• [Materials provided]:
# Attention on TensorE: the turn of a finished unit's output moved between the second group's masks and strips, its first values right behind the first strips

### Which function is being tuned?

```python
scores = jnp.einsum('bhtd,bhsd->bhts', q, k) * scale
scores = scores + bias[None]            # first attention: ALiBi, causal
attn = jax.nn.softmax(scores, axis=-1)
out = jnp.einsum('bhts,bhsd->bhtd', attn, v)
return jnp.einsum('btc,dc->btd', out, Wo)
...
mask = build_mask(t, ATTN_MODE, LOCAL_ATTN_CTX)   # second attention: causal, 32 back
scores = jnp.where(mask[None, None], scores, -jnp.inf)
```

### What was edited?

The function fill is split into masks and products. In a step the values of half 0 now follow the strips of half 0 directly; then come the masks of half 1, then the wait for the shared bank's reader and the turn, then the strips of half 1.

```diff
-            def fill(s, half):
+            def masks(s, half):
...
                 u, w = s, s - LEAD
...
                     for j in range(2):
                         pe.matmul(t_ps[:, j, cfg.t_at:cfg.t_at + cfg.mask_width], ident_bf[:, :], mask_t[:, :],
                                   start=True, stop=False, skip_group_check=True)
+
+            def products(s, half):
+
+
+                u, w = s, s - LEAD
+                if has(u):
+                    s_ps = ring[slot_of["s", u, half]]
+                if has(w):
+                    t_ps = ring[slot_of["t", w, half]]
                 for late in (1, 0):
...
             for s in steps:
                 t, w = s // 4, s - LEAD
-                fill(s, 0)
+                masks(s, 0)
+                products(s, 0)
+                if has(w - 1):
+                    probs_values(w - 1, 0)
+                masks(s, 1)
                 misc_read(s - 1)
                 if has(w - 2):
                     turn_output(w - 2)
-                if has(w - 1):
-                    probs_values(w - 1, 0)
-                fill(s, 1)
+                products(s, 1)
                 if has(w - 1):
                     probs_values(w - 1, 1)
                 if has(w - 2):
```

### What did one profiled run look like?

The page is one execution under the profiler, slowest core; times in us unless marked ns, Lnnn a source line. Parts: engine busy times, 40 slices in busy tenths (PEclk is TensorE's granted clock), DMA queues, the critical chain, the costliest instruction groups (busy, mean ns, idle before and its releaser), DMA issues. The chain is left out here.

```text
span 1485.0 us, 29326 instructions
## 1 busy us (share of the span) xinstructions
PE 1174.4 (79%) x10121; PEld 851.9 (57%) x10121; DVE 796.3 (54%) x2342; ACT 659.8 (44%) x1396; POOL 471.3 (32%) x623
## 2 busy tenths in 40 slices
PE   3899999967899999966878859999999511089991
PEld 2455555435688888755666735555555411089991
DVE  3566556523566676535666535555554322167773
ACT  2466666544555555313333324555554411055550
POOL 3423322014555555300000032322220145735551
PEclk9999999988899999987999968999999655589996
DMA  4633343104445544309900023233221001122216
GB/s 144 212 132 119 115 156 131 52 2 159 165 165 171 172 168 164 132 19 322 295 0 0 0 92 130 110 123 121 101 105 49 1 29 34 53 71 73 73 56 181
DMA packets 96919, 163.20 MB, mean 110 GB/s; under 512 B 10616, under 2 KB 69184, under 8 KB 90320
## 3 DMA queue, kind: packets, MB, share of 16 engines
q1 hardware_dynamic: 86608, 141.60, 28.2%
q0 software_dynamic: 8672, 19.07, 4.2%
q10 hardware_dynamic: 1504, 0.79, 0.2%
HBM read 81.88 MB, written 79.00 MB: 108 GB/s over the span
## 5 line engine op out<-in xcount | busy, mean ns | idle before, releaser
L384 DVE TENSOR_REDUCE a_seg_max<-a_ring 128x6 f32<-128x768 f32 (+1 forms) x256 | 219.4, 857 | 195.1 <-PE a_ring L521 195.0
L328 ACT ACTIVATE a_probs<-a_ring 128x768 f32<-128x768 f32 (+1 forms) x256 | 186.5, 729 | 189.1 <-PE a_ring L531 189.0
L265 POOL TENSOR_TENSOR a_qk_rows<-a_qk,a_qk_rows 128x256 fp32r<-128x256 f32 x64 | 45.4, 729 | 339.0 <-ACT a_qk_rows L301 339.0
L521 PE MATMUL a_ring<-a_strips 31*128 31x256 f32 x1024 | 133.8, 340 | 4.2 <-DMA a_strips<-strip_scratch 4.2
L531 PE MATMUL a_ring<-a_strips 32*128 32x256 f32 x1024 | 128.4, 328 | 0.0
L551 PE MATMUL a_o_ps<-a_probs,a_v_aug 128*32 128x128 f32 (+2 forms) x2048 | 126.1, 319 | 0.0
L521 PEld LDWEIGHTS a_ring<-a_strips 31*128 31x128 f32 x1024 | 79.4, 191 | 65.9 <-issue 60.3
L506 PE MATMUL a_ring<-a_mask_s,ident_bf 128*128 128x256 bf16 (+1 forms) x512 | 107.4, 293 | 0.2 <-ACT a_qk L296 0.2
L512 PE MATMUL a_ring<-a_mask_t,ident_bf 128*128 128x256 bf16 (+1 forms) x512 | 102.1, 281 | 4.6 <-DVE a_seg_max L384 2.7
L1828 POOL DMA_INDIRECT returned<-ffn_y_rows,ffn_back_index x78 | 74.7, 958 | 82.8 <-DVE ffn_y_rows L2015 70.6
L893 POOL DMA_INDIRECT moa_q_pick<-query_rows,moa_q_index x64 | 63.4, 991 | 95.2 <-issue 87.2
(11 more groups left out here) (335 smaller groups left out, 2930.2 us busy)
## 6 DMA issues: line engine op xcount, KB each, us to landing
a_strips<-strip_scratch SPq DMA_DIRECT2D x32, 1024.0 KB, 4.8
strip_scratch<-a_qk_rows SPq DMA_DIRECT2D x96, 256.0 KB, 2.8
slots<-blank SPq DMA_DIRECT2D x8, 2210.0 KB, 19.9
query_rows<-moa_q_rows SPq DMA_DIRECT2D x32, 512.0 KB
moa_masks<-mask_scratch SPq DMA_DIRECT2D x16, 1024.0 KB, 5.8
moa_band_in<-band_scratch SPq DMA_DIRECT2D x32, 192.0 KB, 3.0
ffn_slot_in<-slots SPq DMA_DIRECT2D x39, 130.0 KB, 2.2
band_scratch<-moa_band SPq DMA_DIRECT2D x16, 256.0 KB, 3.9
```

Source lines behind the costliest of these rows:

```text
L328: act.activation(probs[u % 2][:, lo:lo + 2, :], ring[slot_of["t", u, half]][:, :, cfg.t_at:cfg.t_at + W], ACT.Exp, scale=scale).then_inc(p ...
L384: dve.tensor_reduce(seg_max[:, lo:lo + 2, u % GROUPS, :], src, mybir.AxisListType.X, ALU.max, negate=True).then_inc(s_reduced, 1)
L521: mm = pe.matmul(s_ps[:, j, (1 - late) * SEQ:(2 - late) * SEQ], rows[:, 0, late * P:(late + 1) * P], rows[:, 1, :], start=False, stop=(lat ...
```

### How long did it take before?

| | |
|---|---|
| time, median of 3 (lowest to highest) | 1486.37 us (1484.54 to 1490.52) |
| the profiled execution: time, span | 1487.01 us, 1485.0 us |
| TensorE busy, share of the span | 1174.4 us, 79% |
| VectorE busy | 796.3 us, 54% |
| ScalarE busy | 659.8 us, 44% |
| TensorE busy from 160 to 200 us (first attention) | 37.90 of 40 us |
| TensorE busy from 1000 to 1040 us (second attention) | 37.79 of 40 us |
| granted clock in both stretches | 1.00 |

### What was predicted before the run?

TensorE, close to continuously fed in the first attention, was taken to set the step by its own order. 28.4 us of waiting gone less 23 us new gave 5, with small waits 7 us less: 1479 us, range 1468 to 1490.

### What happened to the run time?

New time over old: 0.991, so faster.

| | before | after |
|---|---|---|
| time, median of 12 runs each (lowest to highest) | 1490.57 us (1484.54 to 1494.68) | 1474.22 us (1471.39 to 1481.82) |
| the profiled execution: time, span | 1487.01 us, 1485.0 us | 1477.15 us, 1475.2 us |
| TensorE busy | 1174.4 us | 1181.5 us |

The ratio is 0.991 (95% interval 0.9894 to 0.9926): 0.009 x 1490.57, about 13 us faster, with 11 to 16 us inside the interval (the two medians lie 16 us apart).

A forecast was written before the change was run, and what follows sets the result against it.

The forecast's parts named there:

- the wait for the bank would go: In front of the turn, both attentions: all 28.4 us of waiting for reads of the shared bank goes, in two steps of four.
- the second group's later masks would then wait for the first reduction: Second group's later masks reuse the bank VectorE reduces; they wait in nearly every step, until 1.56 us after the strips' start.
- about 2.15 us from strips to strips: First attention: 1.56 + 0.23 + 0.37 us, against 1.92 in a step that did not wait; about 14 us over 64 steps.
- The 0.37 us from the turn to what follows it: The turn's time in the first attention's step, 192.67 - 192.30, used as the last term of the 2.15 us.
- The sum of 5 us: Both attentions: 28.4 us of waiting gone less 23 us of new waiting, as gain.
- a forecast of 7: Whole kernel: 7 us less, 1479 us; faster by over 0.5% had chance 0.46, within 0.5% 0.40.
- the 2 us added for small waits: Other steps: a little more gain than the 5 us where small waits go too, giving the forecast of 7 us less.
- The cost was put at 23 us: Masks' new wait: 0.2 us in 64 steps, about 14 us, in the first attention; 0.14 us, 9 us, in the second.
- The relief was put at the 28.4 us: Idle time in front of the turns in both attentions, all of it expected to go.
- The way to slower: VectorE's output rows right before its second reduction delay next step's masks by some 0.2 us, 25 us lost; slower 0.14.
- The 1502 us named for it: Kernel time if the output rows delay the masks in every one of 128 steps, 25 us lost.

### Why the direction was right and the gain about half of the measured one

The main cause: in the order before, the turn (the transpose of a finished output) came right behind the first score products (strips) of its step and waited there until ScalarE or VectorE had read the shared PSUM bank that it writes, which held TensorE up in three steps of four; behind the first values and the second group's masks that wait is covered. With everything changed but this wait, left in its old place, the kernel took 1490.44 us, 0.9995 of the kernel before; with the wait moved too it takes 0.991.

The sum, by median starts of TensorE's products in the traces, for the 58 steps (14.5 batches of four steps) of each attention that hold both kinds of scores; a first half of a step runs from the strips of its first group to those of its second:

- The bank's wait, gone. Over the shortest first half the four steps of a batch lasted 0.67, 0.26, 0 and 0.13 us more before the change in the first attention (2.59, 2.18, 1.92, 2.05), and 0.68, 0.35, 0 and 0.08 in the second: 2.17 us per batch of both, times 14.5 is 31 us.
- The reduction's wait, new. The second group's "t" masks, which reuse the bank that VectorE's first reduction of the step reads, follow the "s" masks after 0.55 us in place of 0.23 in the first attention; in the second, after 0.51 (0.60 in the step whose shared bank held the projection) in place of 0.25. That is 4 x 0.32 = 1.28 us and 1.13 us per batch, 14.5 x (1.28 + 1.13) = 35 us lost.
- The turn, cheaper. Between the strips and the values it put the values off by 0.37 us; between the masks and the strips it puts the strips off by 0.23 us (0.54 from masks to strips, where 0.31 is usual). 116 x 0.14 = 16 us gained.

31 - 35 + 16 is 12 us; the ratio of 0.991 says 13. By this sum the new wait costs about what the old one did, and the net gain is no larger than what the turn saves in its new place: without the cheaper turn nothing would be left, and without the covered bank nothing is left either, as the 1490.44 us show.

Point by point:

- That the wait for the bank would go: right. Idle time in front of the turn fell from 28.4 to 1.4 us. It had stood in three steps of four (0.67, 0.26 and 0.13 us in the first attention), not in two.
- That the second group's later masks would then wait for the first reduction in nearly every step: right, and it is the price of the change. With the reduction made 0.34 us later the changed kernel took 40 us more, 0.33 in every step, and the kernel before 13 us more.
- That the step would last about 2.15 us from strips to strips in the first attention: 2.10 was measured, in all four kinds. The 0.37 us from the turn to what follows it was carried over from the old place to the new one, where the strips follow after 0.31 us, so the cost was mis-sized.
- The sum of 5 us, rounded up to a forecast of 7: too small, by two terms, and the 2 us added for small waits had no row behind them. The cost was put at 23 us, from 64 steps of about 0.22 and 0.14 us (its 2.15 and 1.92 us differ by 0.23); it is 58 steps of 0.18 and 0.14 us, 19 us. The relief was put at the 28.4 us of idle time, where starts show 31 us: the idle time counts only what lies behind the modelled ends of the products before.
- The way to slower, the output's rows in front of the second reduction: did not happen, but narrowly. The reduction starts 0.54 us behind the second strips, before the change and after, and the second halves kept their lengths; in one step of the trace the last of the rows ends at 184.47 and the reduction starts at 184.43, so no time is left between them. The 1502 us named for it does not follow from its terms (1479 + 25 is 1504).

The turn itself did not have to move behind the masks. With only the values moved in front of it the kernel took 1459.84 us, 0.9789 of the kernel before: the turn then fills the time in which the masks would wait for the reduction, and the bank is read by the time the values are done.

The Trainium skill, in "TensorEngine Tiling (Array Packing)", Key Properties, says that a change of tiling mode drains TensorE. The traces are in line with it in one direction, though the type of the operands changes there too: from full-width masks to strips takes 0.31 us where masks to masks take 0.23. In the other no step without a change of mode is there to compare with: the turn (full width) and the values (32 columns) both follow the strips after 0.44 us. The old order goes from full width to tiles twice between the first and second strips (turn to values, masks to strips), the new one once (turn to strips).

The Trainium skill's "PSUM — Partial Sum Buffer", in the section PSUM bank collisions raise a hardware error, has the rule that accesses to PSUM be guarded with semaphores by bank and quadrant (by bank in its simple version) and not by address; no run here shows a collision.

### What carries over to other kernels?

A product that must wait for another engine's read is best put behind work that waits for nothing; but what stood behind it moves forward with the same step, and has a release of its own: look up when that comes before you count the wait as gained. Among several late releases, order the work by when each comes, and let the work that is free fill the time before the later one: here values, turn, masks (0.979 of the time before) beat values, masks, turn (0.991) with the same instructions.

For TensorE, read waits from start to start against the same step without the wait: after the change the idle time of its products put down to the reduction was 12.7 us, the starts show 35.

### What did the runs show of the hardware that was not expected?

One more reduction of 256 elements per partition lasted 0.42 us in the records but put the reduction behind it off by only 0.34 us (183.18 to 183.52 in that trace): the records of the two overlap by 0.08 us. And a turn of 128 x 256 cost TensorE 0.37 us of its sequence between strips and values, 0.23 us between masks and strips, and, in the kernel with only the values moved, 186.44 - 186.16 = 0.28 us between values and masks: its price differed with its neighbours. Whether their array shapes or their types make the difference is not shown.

• [Work to be completed]: Within the material above, copy exactly the lines from the line that holds "- The sum of 5 us: Both" up to and including the line that holds "- The way to slower: VectorE's".

• [Output]:
- The sum of 5 us: Both attentions: 28.4 us of waiting gone less 23 us of new waiting, as gain.
- a forecast of 7: Whole kernel: 7 us less, 1479 us; faster by over 0.5% had chance 0.46, within 0.5% 0.40.
- the 2 us added for small waits: Other steps: a little more gain than the 5 us where small waits go too, giving the forecast of 7 us less.
- The cost was put at 23 us: Masks' new wait: 0.2 us in 64 steps, about 14 us, in the first attention; 0.14 us, 9 us, in the second.
- The relief was put at the 28.4 us: Idle time in front of the turns in both attentions, all of it expected to go.
- The way to slower: VectorE's output rows right before its second reduction delay next step's masks by some 0.2 us, 25 us lost; slower 0.14.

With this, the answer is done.